**Work required**
Each line in the records below that has the word "kernel" should be copied.

______

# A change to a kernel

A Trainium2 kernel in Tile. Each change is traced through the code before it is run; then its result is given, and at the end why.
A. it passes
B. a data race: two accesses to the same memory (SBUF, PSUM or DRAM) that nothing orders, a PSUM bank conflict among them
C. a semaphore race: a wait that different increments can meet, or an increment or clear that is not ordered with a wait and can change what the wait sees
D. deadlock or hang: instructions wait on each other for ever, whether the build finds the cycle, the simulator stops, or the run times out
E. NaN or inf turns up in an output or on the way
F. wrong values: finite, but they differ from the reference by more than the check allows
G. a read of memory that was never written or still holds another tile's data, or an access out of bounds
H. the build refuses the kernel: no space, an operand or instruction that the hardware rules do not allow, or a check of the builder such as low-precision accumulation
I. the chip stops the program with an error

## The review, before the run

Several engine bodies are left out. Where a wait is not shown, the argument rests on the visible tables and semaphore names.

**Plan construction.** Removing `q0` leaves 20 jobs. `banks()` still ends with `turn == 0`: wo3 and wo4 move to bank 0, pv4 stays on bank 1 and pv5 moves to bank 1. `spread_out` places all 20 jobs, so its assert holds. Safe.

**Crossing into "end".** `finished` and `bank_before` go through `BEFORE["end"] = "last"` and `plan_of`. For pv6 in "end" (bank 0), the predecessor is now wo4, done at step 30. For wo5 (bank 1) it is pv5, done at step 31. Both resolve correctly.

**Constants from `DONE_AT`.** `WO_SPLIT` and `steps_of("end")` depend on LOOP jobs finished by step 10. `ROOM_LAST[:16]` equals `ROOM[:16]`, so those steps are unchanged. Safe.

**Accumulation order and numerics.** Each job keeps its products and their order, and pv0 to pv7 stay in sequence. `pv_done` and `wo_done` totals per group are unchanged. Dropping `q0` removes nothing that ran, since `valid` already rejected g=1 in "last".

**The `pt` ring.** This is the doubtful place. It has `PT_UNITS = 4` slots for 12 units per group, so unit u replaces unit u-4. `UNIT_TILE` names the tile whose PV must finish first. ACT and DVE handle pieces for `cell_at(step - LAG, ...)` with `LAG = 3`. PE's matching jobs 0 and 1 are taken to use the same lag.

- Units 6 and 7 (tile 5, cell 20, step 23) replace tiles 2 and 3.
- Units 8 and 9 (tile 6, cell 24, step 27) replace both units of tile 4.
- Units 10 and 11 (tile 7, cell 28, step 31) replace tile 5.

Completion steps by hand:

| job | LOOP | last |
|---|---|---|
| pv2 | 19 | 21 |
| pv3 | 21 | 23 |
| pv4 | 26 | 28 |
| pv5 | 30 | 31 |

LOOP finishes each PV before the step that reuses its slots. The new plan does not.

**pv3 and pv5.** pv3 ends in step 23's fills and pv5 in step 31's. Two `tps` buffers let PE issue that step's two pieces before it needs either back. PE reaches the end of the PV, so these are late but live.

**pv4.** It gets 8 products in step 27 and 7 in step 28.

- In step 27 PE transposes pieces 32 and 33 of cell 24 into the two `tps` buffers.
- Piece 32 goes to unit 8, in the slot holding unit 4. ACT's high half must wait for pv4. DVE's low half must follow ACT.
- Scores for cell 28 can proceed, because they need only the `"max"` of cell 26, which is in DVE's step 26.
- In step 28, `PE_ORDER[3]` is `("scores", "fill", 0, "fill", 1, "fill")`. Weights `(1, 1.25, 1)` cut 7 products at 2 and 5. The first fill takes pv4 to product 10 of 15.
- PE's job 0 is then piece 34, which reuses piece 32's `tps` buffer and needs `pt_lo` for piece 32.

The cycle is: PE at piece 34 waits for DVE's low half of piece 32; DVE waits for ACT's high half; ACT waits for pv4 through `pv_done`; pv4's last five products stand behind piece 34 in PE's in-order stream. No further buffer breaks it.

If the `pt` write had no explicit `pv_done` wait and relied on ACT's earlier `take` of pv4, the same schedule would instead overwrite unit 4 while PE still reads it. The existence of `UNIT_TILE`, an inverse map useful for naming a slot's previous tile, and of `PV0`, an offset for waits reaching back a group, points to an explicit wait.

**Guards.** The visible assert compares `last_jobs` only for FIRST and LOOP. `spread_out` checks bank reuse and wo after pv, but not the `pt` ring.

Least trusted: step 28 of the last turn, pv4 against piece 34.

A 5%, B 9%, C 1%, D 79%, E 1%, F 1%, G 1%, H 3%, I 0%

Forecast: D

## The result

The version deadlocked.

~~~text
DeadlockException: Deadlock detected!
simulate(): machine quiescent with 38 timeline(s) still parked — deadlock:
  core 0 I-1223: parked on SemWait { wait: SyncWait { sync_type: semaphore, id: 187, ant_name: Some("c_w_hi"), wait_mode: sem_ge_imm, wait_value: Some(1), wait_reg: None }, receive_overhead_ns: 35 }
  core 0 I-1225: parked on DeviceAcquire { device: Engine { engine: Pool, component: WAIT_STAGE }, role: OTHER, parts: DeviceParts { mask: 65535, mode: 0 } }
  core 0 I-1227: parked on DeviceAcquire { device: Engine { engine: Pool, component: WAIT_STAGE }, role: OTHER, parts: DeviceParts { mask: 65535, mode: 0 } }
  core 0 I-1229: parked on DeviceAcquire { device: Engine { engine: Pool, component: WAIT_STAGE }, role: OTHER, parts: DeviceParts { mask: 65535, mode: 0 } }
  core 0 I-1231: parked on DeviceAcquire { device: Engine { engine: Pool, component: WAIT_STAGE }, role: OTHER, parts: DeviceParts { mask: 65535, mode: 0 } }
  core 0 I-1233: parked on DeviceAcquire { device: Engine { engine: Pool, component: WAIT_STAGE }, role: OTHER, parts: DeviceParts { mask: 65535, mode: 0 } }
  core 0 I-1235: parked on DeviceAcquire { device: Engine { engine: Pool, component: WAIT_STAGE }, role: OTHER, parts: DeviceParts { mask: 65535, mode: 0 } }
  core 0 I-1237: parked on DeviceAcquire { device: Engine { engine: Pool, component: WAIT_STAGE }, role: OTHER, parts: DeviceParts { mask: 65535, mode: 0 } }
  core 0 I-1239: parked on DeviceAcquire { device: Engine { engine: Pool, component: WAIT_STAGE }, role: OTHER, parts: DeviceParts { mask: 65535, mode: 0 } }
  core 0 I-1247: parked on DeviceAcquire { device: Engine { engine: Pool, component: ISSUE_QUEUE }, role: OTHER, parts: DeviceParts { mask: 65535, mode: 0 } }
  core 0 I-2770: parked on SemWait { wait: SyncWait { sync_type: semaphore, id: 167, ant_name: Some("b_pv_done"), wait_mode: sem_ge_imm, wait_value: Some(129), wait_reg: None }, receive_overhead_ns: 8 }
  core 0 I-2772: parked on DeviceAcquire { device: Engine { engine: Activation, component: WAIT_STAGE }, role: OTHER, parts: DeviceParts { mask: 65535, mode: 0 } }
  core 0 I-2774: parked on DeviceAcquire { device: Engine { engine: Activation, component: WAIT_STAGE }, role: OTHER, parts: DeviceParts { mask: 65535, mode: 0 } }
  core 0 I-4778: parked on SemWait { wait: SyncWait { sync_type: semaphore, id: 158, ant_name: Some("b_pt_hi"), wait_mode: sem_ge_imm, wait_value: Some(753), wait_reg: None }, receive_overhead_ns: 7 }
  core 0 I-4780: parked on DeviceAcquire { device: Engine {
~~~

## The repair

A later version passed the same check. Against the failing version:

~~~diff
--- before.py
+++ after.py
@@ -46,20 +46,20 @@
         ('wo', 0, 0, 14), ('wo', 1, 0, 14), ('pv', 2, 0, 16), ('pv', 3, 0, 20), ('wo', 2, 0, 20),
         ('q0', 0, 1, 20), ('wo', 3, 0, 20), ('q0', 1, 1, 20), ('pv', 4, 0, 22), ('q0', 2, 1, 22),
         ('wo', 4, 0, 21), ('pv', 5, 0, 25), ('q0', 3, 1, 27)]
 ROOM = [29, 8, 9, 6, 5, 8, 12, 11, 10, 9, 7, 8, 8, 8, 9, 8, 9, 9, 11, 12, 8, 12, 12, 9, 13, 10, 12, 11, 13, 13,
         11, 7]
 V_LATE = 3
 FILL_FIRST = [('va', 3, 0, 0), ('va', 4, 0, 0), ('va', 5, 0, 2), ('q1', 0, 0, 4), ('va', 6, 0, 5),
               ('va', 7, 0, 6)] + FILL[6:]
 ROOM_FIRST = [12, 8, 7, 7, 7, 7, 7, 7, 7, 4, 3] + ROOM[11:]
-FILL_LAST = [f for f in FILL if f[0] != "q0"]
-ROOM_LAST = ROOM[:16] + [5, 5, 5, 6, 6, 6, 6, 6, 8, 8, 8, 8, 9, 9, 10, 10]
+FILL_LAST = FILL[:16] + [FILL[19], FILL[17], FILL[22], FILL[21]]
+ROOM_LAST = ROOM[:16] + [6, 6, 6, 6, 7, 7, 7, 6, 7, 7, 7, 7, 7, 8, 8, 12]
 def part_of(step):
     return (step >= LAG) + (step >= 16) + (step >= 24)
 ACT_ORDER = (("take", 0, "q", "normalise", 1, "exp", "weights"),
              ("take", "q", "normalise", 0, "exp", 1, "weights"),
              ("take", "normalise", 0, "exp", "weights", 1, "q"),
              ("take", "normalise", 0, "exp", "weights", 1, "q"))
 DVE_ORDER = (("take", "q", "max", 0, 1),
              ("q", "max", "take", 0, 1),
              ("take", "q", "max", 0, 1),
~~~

______

**Exercise output**
# A change to a kernel
A Trainium2 kernel in Tile. Each change is traced through the code before it is run; then its result is given, and at the end why.
H. the build refuses the kernel: no space, an operand or instruction that the hardware rules do not allow, or a check of the builder such as low-precision accumulation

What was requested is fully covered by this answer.